→ **What is needed**
Scan the entries below. List each line with "Buffer".

───── Source material

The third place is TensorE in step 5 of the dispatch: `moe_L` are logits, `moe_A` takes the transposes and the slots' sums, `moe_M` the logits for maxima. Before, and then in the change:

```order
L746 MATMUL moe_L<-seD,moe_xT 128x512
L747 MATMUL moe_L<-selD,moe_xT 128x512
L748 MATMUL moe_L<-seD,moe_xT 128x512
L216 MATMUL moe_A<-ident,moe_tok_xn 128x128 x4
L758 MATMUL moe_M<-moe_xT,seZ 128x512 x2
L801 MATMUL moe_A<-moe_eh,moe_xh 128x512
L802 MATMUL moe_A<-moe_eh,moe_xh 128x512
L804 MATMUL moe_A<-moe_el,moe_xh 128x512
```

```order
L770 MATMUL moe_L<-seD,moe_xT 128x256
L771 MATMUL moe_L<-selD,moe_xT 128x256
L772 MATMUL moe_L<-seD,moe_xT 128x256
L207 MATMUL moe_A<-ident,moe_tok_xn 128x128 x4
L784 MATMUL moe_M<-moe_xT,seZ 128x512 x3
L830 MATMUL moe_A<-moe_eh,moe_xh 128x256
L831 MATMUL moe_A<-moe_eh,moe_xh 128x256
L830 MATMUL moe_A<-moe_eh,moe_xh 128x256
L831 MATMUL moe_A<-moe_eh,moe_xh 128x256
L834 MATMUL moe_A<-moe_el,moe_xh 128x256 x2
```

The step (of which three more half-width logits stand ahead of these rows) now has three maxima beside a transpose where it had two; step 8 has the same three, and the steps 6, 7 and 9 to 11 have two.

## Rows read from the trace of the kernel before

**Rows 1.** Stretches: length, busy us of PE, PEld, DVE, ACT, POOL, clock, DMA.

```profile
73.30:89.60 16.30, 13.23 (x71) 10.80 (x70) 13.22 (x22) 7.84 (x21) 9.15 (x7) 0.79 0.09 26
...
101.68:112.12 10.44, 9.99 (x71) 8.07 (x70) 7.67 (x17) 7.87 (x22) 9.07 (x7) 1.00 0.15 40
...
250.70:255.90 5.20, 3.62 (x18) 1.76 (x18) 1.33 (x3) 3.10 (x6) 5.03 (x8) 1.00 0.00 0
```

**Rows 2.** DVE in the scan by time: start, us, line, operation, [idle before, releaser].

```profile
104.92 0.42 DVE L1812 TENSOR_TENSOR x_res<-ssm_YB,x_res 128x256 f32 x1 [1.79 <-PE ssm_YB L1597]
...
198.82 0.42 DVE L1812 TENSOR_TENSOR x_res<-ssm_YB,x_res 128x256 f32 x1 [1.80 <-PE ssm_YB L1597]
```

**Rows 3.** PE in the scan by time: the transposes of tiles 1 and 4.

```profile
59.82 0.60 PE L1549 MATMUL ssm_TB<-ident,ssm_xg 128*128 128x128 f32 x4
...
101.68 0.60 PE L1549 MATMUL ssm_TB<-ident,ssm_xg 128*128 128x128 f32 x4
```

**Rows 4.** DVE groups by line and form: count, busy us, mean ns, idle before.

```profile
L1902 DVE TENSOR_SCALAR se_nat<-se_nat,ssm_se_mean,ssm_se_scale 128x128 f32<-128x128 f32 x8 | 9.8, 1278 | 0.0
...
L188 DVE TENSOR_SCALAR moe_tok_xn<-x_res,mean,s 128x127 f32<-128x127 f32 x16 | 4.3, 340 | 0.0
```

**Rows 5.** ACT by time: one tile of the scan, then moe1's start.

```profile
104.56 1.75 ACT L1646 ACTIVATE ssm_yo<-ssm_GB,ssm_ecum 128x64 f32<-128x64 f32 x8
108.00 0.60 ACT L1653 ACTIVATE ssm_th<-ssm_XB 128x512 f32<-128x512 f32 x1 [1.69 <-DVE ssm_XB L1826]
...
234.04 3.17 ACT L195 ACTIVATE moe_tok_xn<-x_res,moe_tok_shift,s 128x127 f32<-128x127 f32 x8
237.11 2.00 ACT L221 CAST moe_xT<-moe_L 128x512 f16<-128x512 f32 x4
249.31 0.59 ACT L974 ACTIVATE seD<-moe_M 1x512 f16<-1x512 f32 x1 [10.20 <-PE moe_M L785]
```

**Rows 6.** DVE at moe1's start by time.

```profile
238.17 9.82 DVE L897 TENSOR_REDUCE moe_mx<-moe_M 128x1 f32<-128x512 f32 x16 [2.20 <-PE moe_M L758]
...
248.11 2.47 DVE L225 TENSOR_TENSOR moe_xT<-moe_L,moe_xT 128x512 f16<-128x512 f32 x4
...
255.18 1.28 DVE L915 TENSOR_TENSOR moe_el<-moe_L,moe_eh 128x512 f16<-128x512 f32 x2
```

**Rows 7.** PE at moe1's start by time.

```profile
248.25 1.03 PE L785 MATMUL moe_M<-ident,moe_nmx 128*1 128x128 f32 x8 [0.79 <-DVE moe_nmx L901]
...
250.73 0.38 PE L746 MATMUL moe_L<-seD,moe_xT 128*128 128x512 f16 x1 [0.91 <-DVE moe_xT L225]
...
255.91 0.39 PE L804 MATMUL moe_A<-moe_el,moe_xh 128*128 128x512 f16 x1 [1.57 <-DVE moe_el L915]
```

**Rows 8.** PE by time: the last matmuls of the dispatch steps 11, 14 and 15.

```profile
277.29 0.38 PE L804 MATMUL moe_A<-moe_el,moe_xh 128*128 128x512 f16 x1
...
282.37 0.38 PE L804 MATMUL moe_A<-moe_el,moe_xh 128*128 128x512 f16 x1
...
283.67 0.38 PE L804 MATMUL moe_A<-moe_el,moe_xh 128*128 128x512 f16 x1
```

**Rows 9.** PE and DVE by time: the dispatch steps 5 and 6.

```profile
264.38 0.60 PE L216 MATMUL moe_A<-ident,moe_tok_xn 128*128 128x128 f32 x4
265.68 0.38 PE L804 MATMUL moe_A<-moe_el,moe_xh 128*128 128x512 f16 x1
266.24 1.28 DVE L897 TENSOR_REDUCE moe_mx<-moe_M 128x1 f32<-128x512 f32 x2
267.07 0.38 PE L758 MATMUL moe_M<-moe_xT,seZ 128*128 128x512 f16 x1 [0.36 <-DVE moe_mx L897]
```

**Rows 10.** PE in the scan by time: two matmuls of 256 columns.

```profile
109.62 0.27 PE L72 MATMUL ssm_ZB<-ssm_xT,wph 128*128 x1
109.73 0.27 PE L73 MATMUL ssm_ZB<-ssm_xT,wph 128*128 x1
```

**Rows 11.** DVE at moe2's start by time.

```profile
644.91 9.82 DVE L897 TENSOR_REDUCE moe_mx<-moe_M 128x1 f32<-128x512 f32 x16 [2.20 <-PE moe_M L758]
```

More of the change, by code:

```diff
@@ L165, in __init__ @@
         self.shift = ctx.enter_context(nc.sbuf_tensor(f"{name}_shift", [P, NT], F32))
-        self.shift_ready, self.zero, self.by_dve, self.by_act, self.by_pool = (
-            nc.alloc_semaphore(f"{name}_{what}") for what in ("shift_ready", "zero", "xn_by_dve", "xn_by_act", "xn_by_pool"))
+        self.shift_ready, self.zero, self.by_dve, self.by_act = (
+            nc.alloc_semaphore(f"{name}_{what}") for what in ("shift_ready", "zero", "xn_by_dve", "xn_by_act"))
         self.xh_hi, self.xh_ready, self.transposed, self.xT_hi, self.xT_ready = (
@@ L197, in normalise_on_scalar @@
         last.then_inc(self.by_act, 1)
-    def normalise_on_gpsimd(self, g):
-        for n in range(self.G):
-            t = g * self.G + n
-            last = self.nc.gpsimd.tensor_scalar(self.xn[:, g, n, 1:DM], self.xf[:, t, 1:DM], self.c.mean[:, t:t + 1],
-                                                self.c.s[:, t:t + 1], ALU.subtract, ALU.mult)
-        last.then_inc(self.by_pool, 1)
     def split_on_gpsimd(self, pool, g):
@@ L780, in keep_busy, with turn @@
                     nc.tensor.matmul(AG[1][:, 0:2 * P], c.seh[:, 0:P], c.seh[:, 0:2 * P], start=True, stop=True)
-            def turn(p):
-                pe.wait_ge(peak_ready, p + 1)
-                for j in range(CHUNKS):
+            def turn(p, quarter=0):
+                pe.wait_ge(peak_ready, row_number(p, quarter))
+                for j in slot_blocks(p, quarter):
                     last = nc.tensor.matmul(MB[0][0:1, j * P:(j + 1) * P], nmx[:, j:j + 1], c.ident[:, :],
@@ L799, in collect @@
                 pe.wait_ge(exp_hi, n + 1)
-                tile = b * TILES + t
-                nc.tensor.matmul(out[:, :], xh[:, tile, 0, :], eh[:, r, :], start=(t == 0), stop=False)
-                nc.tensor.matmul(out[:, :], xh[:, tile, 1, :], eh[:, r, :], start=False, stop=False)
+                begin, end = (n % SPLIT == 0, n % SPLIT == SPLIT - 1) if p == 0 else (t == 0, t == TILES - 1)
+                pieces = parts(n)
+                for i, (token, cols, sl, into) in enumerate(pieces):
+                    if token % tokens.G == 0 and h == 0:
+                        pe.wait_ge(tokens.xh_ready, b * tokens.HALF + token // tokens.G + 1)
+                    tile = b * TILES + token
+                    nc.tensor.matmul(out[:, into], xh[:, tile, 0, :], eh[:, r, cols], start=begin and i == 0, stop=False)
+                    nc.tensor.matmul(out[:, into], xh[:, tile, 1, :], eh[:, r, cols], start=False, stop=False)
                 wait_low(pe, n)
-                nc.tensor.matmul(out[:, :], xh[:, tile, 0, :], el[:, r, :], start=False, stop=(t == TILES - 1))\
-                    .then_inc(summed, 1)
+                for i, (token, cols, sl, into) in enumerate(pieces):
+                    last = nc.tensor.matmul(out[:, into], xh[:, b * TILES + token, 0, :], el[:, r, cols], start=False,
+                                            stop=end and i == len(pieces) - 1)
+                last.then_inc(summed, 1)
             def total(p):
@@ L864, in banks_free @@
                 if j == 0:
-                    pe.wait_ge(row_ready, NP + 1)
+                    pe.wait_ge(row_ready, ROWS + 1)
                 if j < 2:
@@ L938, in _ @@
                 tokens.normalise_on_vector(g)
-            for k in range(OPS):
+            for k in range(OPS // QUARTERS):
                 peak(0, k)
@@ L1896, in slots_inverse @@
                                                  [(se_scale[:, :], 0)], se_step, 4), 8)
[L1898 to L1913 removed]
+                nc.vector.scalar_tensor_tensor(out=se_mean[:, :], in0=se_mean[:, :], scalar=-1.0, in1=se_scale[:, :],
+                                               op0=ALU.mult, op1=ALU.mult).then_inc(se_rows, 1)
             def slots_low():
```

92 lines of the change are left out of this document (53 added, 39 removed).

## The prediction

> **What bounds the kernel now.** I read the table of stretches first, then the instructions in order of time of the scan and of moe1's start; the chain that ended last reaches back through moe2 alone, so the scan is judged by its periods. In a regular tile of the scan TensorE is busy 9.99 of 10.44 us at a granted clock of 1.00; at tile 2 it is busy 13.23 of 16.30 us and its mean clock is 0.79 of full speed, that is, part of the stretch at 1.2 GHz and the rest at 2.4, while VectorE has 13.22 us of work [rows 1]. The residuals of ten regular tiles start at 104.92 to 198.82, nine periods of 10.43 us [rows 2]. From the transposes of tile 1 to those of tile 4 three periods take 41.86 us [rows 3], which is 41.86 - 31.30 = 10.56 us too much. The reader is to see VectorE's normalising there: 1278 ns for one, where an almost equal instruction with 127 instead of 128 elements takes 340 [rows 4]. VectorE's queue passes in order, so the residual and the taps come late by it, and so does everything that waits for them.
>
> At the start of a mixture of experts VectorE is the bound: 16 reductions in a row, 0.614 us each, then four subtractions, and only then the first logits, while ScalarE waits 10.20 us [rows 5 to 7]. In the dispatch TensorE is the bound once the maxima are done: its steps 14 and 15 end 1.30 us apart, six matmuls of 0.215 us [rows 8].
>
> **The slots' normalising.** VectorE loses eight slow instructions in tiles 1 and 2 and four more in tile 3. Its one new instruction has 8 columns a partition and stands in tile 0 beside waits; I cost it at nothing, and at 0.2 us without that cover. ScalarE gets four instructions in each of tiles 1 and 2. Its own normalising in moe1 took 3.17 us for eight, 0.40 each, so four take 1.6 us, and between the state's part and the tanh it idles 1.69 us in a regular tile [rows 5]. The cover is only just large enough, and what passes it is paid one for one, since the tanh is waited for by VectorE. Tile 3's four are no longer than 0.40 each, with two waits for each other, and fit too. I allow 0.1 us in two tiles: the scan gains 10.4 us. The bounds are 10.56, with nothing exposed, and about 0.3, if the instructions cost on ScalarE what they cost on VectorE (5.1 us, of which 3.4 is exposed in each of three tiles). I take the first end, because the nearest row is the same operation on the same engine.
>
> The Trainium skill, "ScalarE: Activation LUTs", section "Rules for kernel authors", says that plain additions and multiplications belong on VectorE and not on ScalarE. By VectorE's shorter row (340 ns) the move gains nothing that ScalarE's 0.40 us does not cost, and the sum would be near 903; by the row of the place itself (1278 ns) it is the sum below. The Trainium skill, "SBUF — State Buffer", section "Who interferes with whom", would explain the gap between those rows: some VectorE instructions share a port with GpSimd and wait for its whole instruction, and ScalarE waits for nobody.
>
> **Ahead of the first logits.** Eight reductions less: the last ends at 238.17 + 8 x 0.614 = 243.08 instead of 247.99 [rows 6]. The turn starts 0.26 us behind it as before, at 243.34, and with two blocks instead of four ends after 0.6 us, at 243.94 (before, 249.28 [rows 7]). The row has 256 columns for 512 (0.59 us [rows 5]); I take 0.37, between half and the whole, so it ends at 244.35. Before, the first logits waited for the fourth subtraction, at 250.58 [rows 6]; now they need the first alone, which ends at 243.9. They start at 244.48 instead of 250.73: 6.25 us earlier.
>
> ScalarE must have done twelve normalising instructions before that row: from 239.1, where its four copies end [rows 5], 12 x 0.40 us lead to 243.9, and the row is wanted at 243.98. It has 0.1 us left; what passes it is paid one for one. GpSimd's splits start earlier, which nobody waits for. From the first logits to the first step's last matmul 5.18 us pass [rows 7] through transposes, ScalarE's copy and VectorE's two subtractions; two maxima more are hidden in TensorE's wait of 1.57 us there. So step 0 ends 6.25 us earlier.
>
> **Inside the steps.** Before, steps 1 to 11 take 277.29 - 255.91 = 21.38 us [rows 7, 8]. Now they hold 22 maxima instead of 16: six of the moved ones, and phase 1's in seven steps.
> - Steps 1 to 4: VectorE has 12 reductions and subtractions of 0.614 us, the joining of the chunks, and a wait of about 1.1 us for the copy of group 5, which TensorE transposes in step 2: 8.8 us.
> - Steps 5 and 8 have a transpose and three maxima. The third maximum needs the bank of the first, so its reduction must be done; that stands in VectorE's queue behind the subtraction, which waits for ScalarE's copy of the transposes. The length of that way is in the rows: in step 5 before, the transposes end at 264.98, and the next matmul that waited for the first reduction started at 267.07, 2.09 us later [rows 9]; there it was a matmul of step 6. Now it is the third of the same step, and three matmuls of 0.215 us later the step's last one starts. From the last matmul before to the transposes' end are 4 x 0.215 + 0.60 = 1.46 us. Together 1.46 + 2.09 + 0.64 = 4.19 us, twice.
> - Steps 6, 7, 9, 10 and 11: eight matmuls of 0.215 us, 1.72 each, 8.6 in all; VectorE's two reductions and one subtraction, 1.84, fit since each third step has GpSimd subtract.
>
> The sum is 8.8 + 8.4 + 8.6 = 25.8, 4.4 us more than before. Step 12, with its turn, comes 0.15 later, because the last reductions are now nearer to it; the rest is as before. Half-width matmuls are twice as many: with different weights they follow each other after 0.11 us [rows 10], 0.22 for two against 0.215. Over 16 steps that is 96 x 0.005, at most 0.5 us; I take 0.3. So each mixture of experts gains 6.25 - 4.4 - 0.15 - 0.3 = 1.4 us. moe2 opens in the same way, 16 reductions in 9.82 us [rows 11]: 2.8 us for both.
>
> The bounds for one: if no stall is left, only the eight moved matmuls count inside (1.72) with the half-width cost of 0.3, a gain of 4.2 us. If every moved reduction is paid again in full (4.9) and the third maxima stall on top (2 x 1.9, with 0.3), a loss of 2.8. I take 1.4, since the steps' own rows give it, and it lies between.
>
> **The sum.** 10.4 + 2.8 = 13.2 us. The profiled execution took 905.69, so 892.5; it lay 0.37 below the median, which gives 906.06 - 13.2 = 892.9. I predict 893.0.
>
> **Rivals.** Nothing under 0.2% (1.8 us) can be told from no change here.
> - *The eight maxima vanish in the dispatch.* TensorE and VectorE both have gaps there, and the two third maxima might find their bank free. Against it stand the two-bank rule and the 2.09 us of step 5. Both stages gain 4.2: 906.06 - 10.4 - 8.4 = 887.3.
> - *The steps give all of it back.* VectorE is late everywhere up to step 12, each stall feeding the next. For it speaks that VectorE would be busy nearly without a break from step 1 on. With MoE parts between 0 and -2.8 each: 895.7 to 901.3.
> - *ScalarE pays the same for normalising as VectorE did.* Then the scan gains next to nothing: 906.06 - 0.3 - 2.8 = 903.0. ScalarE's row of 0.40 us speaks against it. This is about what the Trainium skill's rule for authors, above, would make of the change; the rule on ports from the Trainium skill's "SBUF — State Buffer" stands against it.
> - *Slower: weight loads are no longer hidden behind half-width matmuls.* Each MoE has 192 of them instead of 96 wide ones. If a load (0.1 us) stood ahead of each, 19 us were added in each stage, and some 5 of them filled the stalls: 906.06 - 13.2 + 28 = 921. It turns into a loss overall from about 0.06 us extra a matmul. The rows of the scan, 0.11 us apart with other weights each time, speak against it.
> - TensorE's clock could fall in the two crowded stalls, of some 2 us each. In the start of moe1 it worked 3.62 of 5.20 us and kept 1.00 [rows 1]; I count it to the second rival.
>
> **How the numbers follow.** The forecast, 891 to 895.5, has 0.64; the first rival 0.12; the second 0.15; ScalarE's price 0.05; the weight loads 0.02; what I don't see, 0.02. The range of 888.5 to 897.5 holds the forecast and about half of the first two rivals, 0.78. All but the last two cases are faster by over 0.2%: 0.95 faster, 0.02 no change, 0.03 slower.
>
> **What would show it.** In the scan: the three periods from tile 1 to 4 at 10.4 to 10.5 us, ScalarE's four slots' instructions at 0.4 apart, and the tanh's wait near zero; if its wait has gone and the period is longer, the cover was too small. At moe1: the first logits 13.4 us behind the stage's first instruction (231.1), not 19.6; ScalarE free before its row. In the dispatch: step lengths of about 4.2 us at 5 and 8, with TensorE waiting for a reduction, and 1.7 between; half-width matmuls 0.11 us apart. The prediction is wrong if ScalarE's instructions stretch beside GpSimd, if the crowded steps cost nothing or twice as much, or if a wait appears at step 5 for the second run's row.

──────────

→ **Expected answer**
> The Trainium skill, "ScalarE: Activation LUTs", section "Rules for kernel authors", says that plain additions and multiplications belong on VectorE and not on ScalarE. By VectorE's shorter row (340 ns) the move gains nothing that ScalarE's 0.40 us does not cost, and the sum would be near 903; by the row of the place itself (1278 ns) it is the sum below. The Trainium skill, "SBUF — State Buffer", section "Who interferes with whom", would explain the gap between those rows: some VectorE instructions share a port with GpSimd and wait for its whole instruction, and ScalarE waits for nobody.
> - *ScalarE pays the same for normalising as VectorE did.* Then the scan gains next to nothing: 906.06 - 0.3 - 2.8 = 903.0. ScalarE's row of 0.40 us speaks against it. This is about what the Trainium skill's rule for authors, above, would make of the change; the rule on ports from the Trainium skill's "SBUF — State Buffer" stands against it.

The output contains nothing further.